- Ski jumping
- Venue: Snow Ruyi, Zhangjiakou
- Date: 11–12 February 2022
- Competitors: 56 from 20 nations
- Winning points: 296.1

Medalists
- 1st place, gold medalist(s):  / Marius Lindvik / Norway
- 2nd place, silver medalist(s):  / Ryōyū Kobayashi / Japan
- 3rd place, bronze medalist(s):  / Karl Geiger / Germany

= Ski jumping at the 2022 Winter Olympics – Men's large hill individual =

The men's large hill individual competition of the Beijing 2022 Olympics was held on 11 and 12 February, at the Snow Ruyi hill in Zhangjiakou. Marius Lindvik of Norway won the event, which became his first Olympic medal. Ryōyū Kobayashi of Japan became the silver medalist, and Karl Geiger of Germany won the bronze medal, his first individual Olympic medal.

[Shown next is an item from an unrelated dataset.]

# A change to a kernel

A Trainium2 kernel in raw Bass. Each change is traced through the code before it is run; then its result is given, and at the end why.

The defending champion was Kamil Stoch. The 2018 silver medalist, Andreas Wellinger, did not qualify for the Olympics, but the bronze medalist, Robert Johansson, did. Stefan Kraft was the 2021 World champion. Johansson and Geiger were the silver and bronze medalists, respectively. Geiger was leading the 2021–22 FIS Ski Jumping World Cup at the start of the Olympics, followed by Kobayashi, Halvor Egner Granerud, and Lindvik.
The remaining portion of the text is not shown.